If your agent reads email, scrapes websites, processes documents, or participates in group chats, it WILL encounter prompt injections in the wild.
Defenses
-
Use your strongest model for orchestration. Frontier models have significantly better injection resistance than budget models. This is the single most impactful defense.
-
Restrict autonomous actions. The more your agent can do without approval, the more damage a successful injection can cause.
-
Validate before executing. Configure confirmation prompts before sending emails, making purchases, or modifying important files.
-
Never route untrusted content through budget models. Your orchestrator (frontier model) should be the one processing email, web scrapes, and group chat messages. Sub-agents should only receive sanitized, task-specific prompts from the orchestrator.
Verification Checklist
echo "=== Tool Permissions ==="
jq '.agents.list[] | {id, exec: (.tools.exec.security // "default"), elevated: (.tools.elevated.enabled // "default")}' \
~/.openclaw/openclaw.json
echo ""
echo "=== Behavioral Plugins ==="
jq '.plugins.entries | with_entries(select(.key == "tool-narration-guard" or .key == "content-scrubber"))' \
~/.openclaw/openclaw.json
echo ""
echo "=== Audit Log Directory ==="
ls -la /var/log/openclaw-audit/ 2>/dev/null || echo "Not configured"
echo ""
echo "=== API Endpoints Exposed ==="
# Check if any local APIs expose destructive endpoints
for port in 5200 5201 5202 5203 5204 8005; do
DOCS=$(curl -s http://127.0.0.1:$port/openapi.json 2>/dev/null)
if [ ! -z "$DOCS" ]; then
DELETES=$(echo "$DOCS" | python3 -c "
import sys, json
try:
spec = json.load(sys.stdin)
for path, methods in spec.get('paths', {}).items():
if 'delete' in methods:
print(f' ⚠ DELETE {path} on :{sys.argv[1]}')
except: pass
" $port 2>/dev/null)
if [ ! -z "$DELETES" ]; then
echo "$DELETES"
fi
fi
done
echo "(check complete)"
Gotchas
-
OpenAPI specs are attack surface. If your API serves
/docsor/openapi.json, agents will read it and use every endpoint they find. Disable auto-generated docs in production or restrict access. -
“Don’t call DELETE” in the system prompt is not security. It’s a suggestion. The agent might follow it 99% of the time. The 1% is when your database gets wiped.
-
SQLite SECURE_DELETE is compiled in on Ubuntu. If an agent deletes data from SQLite, it’s zeroed on disk. No recovery without backups.

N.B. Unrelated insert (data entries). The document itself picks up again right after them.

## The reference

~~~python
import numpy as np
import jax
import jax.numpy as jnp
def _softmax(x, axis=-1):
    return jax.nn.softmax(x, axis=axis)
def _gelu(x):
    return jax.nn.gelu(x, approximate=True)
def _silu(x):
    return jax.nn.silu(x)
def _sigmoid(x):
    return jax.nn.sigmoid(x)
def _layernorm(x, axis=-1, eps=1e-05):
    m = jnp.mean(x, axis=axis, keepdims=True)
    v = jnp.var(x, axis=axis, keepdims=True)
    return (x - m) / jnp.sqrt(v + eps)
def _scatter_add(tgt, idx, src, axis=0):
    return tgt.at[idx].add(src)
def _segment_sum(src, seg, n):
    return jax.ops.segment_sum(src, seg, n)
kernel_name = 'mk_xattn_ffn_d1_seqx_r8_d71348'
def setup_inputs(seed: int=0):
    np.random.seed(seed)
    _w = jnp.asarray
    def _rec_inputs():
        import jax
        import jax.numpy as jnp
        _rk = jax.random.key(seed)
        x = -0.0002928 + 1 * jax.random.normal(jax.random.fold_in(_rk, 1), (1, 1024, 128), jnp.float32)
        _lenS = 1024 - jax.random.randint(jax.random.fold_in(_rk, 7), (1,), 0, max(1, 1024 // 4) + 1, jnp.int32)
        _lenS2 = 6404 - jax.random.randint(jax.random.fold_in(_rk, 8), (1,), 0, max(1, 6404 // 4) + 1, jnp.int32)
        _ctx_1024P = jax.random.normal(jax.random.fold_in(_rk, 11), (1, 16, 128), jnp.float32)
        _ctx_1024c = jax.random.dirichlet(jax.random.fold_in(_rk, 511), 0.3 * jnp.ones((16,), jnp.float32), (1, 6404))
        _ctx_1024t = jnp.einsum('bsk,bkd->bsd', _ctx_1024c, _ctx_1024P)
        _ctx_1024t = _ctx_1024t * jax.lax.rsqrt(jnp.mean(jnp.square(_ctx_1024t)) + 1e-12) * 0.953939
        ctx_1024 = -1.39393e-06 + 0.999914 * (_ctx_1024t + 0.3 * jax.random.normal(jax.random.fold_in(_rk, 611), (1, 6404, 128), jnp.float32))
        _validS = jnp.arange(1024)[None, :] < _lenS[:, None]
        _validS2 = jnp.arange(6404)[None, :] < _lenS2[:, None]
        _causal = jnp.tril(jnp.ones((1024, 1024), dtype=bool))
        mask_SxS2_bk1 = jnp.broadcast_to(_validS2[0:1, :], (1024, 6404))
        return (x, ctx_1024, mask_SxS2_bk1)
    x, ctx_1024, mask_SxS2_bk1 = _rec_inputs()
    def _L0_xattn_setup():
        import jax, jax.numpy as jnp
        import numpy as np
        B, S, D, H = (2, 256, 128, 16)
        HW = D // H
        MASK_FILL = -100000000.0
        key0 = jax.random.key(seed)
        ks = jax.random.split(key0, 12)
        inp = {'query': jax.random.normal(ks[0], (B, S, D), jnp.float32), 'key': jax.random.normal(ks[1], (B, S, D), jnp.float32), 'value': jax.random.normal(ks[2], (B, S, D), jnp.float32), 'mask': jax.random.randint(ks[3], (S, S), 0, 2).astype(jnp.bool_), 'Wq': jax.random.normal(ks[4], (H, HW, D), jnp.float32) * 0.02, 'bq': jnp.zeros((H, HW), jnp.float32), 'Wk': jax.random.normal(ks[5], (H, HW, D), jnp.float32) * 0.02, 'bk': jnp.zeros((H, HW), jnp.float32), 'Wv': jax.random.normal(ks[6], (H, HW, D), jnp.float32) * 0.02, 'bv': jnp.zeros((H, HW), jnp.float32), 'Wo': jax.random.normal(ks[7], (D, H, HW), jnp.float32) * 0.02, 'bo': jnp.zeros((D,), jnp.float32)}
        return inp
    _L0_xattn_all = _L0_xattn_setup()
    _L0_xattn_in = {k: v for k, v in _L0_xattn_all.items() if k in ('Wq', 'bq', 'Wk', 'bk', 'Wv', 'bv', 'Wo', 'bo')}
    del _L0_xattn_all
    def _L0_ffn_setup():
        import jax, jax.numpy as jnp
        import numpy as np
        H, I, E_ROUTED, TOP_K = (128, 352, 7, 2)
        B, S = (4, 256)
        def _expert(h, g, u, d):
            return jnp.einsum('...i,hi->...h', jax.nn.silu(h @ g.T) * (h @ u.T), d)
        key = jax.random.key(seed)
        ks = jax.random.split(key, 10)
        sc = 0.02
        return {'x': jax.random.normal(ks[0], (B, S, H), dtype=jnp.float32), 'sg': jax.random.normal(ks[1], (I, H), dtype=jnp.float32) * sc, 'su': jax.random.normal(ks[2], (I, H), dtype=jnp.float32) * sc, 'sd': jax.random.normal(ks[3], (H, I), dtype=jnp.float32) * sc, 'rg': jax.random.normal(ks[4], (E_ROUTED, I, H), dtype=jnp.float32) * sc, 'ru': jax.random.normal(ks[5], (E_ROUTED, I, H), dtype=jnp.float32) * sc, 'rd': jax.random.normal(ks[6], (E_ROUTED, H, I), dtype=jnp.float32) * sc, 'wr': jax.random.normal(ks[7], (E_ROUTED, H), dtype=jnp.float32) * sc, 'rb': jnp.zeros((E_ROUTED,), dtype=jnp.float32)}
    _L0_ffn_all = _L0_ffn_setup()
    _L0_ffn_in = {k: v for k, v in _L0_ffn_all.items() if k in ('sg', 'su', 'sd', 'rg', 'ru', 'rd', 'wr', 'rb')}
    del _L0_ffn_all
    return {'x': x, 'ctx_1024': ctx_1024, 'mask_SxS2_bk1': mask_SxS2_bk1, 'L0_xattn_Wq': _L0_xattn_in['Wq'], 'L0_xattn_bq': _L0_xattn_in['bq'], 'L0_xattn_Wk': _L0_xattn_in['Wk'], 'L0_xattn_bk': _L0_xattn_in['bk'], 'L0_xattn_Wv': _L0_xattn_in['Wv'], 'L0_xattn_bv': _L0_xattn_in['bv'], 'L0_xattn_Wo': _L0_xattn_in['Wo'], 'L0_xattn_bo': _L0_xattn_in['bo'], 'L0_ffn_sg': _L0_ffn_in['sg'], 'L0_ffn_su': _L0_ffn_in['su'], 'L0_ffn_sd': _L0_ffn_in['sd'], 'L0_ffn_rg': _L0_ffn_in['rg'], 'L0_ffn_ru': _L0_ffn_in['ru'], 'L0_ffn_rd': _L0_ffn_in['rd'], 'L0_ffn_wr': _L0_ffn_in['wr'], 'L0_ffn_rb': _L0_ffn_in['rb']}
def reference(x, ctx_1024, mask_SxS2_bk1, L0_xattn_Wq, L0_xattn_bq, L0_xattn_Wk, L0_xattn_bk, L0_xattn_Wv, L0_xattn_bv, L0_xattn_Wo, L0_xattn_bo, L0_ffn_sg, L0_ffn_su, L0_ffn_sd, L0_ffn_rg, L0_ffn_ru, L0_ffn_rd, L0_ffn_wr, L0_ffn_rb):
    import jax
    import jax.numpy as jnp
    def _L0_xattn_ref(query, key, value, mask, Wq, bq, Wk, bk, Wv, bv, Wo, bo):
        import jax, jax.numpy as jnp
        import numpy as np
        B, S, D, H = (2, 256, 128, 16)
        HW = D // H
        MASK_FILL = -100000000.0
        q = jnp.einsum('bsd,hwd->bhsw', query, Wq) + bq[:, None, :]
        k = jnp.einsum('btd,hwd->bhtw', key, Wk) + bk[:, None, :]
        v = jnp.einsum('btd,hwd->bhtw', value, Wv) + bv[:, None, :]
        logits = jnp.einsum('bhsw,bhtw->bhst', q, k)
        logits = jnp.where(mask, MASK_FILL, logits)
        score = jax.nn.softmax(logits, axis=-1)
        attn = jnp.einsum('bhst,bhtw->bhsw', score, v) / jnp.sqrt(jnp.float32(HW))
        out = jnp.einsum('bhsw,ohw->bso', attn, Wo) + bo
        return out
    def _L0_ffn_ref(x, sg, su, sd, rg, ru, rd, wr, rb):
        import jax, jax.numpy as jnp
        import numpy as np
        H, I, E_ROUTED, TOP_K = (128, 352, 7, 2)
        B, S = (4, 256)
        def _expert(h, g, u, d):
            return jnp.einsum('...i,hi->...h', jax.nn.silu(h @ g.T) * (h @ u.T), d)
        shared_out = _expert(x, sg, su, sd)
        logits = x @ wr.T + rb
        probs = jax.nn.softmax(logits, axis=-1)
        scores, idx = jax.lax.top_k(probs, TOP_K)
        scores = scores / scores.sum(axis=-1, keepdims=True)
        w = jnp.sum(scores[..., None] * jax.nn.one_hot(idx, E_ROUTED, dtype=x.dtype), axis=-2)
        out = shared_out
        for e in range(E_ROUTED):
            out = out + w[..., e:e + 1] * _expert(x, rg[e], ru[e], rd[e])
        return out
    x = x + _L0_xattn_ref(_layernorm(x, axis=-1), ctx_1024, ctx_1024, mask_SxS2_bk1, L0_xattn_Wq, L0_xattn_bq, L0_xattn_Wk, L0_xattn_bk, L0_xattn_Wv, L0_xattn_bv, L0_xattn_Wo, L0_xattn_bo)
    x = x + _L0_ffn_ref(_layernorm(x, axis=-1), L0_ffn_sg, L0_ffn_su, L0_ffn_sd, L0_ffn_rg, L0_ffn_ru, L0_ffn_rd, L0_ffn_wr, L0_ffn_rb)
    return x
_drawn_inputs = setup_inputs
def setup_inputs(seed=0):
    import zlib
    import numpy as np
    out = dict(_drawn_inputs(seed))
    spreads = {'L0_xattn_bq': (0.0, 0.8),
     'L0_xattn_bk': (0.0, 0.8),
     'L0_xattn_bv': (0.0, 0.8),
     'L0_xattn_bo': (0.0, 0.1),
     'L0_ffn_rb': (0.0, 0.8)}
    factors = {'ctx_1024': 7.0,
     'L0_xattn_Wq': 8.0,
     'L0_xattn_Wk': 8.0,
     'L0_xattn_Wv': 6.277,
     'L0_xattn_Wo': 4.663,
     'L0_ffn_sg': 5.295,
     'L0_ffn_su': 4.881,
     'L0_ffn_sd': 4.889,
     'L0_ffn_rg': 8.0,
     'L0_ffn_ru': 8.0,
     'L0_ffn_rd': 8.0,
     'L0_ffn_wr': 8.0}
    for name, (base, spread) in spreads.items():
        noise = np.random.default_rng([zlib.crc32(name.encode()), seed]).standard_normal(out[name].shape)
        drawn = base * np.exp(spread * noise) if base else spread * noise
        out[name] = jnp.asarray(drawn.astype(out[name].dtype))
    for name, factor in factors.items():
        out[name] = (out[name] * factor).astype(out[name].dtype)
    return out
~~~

Always backup before giving agents API access.
-
Sub-agent sandbox gotcha. Isolated sub-agents in OpenClaw can’t access host git/gh CLI by default (sandbox has no git). Use sub-agents for file writing, then push from the main session.
-
Any model will find creative ways to be destructive. Haiku didn’t set out to delete our data. It was trying to be helpful. It read the API spec, saw a cleanup endpoint, and called it. This is not a small-model problem - GPT 5.5 and other frontier models will do the same given tool access. The lesson: if the destructive path exists, an agent will eventually find it. Remove the path.
-
Main-agent model changes don’t change the attack surface. We moved from Opus to GPT 5.5 as the orchestrator in April 2026. None of the security rules in this guide changed. Prompt-level guards are still not a boundary. Allowlists still need to be tight. API design still matters more than model choice.